Anyway, in that case it would be good to close the Spark master process too. I haven't tried this myself, but you should be able to just call the SparkSession stop method (spark.stop()) to stop it. I haven't tested how this would work in wmfdata. If your code plans to issue a series of SQL queries, it'd be best not to call stop after each one. Perhaps wmfdata could call stop in a timeout? If no query has been issued in 10? minutes, call spark.stop()?

Hmm, yeah, a timeout would be good, although I'm not sure how to implement it yet. I may just start without one in the interest of unblocking people and then work on that later.

IIUC, YARN will still hold open an application slot while your master is connected. (see all the pyspark-shells at https://yarn.wikimedia.org/cluster/scheduler). It'd be nice if these were closed when not in use.

IIUC, YARN will still hold open an application slot while your master is connected. (see all the pyspark-shells at https://yarn.wikimedia.org/cluster/scheduler). It'd be nice if these were closed when not in use.

I've been reading up on this, so tell me if this summary is correct. By default, our Spark applications use dynamic resource allocation, so executors are released when applications are idle.

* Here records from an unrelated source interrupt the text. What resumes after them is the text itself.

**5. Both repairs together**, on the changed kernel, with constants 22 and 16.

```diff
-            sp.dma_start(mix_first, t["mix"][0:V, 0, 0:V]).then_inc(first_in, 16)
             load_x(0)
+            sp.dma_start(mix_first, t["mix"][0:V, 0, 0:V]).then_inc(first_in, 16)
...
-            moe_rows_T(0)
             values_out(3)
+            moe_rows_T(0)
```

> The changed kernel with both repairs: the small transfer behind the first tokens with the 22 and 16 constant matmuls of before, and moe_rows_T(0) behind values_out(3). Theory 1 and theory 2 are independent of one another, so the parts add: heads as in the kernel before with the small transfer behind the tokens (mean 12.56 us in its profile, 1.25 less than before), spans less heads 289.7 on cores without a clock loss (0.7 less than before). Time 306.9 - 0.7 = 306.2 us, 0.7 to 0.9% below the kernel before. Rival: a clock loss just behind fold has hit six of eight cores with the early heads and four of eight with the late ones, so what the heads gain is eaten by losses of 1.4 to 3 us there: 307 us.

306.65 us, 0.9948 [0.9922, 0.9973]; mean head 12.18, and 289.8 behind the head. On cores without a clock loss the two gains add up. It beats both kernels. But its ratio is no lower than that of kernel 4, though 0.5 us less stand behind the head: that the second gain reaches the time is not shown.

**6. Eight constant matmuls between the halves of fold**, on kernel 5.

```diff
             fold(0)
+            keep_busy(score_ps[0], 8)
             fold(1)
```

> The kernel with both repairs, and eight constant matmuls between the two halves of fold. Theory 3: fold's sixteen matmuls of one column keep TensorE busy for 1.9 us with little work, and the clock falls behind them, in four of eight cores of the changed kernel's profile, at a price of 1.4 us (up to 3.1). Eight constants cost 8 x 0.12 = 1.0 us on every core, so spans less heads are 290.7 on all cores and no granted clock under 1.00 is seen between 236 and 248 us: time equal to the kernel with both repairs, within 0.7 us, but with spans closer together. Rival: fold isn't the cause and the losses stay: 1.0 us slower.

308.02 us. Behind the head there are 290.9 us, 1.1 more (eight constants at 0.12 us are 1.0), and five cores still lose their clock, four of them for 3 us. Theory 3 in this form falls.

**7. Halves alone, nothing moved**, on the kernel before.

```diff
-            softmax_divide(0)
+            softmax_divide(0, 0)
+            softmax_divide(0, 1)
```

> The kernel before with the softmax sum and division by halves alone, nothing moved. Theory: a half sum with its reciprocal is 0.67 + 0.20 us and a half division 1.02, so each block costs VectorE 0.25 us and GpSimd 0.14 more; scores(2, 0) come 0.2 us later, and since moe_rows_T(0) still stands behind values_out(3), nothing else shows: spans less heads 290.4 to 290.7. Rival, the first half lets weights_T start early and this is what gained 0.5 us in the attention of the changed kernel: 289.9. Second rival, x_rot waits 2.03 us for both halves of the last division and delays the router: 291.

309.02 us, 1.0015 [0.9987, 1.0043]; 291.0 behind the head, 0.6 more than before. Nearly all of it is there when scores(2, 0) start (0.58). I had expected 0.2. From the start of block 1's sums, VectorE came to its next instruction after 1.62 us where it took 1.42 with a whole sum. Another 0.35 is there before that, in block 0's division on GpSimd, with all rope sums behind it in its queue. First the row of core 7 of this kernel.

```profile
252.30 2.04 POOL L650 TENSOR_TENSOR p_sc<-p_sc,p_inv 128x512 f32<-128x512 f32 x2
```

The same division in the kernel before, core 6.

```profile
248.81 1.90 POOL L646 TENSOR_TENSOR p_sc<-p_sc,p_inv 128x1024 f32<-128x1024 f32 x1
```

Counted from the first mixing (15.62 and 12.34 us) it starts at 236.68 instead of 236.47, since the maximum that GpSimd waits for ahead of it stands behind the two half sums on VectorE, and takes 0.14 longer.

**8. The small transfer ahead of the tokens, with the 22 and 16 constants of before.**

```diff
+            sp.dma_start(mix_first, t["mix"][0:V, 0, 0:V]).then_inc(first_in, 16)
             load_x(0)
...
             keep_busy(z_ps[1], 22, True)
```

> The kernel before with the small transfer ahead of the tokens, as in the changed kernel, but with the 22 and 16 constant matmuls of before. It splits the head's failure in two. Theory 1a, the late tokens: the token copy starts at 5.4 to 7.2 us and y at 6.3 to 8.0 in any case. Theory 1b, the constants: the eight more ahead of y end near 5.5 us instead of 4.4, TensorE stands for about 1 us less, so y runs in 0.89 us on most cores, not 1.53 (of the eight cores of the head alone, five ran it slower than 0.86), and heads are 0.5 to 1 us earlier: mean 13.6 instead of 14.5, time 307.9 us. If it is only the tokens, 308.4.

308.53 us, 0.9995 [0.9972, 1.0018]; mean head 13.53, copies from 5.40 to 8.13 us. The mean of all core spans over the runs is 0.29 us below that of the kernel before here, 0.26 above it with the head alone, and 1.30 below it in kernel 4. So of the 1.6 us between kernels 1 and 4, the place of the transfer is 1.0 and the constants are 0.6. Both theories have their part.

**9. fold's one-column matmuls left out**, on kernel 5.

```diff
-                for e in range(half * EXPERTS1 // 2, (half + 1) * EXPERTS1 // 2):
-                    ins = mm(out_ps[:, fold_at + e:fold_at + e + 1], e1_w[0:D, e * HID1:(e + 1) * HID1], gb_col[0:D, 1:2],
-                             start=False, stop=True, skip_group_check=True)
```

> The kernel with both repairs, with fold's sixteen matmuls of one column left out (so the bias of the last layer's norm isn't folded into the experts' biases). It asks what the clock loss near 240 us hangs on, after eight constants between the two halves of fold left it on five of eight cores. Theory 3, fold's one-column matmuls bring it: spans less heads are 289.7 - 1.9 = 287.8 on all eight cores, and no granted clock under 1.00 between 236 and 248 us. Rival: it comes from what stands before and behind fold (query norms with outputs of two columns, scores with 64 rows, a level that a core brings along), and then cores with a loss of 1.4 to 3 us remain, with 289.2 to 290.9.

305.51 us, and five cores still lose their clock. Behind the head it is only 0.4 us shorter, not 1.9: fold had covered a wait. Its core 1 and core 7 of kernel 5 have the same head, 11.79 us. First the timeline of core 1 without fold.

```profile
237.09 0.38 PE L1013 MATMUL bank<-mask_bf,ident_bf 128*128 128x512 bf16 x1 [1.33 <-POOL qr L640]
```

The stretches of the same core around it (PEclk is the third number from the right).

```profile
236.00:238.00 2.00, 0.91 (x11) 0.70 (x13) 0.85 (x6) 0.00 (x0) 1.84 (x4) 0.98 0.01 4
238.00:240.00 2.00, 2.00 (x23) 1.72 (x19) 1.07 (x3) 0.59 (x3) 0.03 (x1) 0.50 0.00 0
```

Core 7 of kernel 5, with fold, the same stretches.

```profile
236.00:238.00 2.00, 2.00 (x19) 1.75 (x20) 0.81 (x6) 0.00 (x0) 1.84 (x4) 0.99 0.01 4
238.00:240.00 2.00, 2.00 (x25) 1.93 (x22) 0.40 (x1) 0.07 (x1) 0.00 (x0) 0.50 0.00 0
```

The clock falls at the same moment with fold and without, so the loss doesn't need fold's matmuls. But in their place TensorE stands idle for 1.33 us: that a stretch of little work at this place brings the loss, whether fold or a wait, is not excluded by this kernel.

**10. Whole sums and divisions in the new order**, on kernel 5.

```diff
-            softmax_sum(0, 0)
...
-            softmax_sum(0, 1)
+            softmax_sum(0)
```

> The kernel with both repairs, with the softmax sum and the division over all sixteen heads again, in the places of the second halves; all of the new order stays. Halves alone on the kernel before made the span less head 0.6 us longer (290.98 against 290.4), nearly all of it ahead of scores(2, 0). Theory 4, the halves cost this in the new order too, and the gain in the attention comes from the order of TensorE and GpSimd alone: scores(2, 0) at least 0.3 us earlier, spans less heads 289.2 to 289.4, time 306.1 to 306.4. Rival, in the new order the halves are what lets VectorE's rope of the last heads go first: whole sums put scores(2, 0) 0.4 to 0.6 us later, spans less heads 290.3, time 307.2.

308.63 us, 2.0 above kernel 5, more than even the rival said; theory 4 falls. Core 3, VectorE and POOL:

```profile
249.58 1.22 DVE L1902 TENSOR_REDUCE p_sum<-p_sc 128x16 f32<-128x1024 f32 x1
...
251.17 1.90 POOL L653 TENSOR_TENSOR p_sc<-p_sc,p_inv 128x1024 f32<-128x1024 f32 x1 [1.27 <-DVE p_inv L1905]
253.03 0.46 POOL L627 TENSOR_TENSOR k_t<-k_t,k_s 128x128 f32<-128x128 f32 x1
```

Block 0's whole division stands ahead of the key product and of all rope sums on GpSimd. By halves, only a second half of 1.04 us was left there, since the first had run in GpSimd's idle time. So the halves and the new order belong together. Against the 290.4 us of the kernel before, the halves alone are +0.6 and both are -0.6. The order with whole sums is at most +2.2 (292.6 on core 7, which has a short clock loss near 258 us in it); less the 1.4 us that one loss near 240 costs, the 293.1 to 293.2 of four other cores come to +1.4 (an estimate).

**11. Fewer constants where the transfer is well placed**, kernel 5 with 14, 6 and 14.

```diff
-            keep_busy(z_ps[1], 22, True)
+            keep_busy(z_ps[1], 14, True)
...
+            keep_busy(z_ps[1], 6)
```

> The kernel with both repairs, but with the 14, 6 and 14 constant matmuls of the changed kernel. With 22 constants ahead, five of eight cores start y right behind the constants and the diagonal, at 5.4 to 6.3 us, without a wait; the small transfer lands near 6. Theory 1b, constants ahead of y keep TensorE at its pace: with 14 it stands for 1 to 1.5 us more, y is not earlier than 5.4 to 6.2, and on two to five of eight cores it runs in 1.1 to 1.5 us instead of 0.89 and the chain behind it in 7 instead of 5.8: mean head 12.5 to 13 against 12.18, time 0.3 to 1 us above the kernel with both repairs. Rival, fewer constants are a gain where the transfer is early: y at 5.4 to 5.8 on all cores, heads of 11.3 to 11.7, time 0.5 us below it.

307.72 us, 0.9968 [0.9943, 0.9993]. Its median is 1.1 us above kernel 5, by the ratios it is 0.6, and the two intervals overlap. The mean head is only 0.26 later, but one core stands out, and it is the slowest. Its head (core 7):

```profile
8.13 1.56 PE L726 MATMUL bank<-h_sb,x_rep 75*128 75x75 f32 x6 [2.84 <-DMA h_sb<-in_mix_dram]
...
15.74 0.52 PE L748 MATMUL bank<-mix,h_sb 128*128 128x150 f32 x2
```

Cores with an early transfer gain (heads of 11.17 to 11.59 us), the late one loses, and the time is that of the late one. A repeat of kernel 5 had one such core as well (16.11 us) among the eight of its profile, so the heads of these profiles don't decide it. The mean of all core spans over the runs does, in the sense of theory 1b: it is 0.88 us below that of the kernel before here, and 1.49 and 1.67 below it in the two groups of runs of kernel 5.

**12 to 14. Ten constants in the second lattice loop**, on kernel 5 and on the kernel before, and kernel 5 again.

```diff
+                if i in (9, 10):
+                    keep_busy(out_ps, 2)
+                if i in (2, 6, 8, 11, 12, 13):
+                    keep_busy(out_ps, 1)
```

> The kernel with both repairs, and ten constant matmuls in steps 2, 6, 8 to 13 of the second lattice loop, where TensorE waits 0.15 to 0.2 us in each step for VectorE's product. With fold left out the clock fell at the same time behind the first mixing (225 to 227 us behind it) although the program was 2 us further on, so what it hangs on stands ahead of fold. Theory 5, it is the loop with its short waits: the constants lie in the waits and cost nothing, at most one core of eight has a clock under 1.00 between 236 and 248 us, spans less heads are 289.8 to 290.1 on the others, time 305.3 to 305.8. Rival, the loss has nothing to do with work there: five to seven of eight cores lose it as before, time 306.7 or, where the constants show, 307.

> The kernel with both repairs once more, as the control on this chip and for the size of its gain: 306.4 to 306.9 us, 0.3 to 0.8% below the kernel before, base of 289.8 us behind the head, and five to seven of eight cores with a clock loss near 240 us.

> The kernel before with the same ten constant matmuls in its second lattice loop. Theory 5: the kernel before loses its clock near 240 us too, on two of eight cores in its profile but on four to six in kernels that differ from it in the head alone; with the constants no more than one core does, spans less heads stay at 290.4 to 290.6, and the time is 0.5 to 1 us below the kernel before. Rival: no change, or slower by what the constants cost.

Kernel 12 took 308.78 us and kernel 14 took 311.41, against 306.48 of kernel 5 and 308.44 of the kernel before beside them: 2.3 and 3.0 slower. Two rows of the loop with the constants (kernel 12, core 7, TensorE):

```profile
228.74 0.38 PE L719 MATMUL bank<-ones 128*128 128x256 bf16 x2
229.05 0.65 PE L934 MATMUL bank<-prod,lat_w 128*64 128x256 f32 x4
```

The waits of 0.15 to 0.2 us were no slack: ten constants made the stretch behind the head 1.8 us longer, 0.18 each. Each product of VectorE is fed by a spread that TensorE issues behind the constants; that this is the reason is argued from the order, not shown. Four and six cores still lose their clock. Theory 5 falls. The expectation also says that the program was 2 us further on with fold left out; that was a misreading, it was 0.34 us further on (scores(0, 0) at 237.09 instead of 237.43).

This reduces the cost of idle applications significantly, but it doesn't eliminate it because each application has an Application Master (I think this is what you mean by an application slot) which occupies a single container on the cluster for the application's entire lifetime.

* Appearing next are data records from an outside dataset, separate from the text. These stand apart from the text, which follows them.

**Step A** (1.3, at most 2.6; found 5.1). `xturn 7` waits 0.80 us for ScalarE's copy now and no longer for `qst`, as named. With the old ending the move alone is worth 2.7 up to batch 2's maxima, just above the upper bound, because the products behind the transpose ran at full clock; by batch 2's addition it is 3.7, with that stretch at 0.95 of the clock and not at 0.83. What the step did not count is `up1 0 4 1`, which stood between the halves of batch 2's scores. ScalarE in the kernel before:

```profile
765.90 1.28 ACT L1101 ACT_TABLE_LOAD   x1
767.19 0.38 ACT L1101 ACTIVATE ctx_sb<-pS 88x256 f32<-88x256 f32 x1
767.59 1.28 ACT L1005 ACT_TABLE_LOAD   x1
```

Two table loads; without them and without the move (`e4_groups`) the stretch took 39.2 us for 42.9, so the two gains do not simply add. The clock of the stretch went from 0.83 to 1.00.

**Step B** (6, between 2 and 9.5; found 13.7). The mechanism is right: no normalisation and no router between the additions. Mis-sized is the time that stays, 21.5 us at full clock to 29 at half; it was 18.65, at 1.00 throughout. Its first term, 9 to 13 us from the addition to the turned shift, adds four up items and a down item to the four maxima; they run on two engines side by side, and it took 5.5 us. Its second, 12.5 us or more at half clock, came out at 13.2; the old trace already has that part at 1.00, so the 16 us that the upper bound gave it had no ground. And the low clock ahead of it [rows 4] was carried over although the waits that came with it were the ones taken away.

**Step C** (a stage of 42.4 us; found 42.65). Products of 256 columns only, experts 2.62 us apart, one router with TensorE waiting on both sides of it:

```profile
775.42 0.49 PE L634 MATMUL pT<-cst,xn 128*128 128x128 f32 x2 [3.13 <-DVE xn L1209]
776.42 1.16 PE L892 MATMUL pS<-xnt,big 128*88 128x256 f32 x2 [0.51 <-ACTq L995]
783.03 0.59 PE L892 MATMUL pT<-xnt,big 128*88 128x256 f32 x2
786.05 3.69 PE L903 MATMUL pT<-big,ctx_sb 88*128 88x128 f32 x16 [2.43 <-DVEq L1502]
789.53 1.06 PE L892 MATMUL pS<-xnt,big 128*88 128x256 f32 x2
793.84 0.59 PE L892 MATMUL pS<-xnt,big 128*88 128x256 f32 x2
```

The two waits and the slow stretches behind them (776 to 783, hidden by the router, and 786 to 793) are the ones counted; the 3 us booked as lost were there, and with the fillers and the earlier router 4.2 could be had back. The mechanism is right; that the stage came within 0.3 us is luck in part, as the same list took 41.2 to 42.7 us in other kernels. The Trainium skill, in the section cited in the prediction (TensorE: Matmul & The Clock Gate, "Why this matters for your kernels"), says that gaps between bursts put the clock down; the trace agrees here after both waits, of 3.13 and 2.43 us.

The Application Master dies whenever the driver program does; on SWAP, since we use yarn-client mode, these are in the notebook kernels, so all resources will eventually be released when the kernel is shut down. However, kernels can and do stay open for weeks or more, and we aren't relying on the Spark application to hold any context between calls to hive.run, we should impose a much shorter lifetime on these applications.

Correct! :)

Cool! In that case, I'm thinking about changing hive.run so that, just before returning, it starts a threading.Timer that will stop the Spark session after some time (perhaps 30 minutes), and that, just after starting, it will cancel the running timer if it exists. I will make the timer a global variable so that if we add any other functions that use the Spark session, they can interact with the same timer.

Can you think of any better approach?

Given the above suggestion, I propose a longer timer.
I stop the spark session at the end of the day or when I finish the task...but I have had periods where I need to spend say 30mins reading documentation to address an issue before proceeding with the task at hand on the spark session...so could use a longer timer.

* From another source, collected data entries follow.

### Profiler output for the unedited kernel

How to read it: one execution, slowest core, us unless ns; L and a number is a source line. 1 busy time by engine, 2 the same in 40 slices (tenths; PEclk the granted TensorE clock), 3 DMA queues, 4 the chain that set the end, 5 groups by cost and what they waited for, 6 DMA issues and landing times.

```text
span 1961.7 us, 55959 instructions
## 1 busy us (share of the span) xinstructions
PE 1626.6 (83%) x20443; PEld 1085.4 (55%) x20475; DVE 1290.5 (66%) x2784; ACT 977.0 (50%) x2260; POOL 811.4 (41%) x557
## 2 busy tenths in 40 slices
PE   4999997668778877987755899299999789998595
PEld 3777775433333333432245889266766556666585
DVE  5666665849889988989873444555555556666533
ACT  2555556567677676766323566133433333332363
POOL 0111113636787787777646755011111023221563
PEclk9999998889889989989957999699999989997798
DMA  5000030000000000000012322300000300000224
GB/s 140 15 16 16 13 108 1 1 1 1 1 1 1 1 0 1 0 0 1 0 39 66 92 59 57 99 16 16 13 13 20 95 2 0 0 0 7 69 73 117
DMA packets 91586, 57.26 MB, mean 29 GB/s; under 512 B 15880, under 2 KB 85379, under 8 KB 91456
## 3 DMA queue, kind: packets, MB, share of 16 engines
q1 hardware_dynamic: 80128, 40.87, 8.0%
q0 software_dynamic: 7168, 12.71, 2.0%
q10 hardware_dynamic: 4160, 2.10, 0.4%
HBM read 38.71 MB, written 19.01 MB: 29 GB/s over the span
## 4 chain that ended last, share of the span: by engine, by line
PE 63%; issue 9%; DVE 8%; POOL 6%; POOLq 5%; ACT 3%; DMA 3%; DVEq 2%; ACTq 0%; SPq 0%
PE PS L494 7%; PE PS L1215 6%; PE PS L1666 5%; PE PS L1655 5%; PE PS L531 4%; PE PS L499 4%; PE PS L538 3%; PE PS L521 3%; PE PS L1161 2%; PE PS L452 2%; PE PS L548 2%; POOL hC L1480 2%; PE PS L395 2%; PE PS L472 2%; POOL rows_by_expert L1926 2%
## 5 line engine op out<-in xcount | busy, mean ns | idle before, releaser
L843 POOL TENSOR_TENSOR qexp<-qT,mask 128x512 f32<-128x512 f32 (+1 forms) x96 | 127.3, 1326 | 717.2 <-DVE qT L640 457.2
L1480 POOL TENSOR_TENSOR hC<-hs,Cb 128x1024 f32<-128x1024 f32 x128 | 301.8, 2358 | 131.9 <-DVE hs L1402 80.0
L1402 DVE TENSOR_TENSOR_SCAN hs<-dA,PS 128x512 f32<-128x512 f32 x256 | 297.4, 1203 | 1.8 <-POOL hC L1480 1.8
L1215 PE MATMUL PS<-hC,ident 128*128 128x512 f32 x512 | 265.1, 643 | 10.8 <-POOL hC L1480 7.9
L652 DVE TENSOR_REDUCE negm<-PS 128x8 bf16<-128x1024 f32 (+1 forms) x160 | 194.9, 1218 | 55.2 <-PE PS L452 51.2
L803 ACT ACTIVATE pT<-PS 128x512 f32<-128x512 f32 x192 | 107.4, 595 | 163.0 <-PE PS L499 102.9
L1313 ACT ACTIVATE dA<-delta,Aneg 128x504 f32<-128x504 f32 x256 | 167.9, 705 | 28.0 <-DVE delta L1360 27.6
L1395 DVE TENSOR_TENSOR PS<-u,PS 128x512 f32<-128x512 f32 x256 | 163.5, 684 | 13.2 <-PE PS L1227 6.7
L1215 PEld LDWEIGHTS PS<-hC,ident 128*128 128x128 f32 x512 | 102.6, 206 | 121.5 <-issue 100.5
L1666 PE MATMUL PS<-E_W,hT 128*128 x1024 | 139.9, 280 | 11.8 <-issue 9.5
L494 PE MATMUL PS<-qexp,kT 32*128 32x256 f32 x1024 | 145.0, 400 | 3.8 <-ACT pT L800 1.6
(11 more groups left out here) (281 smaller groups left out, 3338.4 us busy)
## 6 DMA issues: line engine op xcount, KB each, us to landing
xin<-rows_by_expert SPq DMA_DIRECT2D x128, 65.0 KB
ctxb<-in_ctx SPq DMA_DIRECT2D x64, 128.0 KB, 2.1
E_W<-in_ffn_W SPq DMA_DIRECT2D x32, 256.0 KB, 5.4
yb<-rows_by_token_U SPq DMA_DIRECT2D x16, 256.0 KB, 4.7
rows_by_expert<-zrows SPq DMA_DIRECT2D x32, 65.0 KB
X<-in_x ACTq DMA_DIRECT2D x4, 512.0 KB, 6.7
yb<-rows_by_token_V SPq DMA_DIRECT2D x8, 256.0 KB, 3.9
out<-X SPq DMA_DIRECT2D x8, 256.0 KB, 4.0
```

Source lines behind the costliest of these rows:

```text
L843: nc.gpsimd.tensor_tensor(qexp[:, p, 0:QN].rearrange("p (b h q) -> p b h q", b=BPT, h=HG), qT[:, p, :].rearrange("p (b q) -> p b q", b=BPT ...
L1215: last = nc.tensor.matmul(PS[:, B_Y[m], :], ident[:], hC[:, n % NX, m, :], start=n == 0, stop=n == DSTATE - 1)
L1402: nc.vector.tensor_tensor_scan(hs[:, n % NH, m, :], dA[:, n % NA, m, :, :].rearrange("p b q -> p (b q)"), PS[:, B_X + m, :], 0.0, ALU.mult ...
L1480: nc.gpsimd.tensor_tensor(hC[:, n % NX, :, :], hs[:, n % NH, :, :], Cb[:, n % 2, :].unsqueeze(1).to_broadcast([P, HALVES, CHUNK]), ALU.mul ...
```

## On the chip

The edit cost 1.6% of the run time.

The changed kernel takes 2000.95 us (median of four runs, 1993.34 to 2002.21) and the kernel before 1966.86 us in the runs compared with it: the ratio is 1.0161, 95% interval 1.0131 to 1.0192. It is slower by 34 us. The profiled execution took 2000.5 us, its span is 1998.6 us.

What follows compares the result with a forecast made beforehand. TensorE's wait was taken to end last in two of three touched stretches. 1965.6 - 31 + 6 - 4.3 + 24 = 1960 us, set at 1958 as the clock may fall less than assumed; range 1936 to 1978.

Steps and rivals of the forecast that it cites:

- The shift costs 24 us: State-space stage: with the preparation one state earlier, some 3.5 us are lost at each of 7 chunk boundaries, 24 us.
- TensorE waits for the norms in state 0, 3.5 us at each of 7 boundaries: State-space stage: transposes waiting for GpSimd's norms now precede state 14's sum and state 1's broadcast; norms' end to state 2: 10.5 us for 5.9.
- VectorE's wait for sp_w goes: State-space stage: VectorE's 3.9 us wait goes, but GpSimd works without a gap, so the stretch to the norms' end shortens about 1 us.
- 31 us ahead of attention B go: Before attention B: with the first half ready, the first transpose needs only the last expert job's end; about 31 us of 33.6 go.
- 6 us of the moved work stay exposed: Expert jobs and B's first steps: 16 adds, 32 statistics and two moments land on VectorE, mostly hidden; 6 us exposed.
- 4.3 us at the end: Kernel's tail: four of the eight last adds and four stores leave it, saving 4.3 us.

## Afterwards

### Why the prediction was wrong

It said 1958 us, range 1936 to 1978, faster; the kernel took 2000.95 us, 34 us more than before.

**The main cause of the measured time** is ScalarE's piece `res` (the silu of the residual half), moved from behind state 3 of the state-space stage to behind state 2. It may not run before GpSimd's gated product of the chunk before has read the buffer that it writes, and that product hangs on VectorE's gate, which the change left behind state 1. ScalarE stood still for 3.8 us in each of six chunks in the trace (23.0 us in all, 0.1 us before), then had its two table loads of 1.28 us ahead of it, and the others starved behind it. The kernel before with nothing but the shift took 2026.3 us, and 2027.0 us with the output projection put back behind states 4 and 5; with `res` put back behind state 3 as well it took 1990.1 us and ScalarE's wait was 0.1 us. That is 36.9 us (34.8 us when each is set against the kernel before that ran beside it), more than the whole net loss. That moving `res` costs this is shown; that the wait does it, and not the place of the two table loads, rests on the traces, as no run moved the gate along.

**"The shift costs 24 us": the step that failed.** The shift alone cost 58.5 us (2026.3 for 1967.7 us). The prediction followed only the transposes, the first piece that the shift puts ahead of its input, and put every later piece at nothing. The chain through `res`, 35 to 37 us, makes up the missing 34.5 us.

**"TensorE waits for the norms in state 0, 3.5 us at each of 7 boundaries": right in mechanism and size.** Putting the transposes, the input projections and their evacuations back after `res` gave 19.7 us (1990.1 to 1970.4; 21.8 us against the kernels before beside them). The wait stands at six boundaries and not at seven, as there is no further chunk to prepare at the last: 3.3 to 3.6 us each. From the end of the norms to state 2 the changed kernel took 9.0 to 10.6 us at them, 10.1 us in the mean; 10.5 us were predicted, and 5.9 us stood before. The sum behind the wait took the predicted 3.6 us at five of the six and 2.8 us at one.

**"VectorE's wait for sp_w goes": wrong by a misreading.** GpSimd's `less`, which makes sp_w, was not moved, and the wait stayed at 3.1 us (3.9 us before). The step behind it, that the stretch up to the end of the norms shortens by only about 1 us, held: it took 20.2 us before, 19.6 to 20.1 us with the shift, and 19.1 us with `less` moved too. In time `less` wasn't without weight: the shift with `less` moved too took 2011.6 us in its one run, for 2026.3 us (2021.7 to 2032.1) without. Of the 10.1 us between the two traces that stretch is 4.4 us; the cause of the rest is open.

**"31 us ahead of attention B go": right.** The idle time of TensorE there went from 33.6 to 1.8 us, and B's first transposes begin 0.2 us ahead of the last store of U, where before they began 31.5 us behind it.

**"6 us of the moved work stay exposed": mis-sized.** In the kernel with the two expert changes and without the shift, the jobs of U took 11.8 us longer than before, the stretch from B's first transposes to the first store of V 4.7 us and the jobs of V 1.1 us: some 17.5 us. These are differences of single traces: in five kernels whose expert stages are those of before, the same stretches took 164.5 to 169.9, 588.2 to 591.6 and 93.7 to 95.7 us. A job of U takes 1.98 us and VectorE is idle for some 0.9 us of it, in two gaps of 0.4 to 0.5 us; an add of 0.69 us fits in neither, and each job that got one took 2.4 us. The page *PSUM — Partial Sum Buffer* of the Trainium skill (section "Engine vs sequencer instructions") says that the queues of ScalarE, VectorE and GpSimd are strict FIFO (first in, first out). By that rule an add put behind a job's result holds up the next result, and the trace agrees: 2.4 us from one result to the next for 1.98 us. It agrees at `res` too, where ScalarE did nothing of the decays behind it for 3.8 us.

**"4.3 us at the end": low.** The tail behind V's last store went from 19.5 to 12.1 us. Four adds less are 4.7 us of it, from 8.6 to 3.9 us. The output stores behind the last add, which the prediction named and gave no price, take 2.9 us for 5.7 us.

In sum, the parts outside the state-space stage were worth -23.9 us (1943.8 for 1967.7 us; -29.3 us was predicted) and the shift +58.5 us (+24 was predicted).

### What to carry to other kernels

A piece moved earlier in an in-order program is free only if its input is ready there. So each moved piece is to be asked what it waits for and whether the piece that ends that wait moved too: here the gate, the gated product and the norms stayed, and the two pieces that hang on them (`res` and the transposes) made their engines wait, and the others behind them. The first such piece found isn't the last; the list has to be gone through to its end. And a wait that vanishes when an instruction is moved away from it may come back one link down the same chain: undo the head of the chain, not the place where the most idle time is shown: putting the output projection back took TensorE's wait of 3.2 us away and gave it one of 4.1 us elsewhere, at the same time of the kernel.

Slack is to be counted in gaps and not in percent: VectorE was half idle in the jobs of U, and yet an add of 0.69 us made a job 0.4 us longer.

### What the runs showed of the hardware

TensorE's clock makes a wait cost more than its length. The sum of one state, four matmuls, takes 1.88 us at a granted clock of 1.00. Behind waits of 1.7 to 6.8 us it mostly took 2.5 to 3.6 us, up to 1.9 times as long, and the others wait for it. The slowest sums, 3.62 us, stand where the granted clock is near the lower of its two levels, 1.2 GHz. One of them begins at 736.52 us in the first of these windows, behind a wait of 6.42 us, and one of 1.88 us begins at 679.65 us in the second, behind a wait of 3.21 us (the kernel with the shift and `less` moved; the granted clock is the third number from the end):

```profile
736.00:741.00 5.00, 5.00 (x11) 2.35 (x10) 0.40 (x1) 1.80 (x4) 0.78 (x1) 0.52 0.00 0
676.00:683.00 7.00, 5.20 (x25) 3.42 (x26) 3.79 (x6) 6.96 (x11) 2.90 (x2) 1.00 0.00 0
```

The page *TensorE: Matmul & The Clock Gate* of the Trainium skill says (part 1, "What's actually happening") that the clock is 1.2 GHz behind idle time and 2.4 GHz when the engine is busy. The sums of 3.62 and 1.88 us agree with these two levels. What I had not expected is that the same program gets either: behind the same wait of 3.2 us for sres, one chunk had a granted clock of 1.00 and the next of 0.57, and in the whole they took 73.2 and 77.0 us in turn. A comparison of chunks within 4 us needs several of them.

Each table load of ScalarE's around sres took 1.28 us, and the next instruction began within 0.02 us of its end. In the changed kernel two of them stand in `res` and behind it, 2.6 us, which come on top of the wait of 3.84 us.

Sounds good! Got 2 improvements to the idea:

  • Reset the timer every time hive.run is called.
  • Keep a cache of distinct spark_config to SparkSession instances, and time them out individually. This would avoid confusion in case hive.run is called two different times with different spark_config values. Right now, only the first instantiate SparkSession (with the first provided spark_config) will be used for every hive.run call.

@Iflorez the hive.run call will still work after 30 mins; it will just have to launch a new SparkSession. This is already better than when hive.run used the Hive API. With direct hive queries, every hive.run() call results distinct Hadoop MapReduce Hive job. The 30 minute timeout just avoids having to re-launch the Spark job in Hadoop.

I see, thank you. Your clarification is helpful.

Okay, I've put up a pull request that:

  • stops Spark sessions after an hour of inactivity
  • improves the pre-query Kerberos credentials check
  • restores the ability to pass multiple commands to hive.run

I previously switched the default spark_master to yarn, so I think this takes care of all the high-priority issues caused by the Kerberos migration.

@Ottomata, @mpopov please review it and merge if appropriate! (@Ottomata, I've invited you to the repo as a collaborator)

Once we get this merged, we can close this!

Added 2 comments but looks good to me!

Okay, I've merged the new code and emailed out an announcement. Thank you for the review, @Ottomata!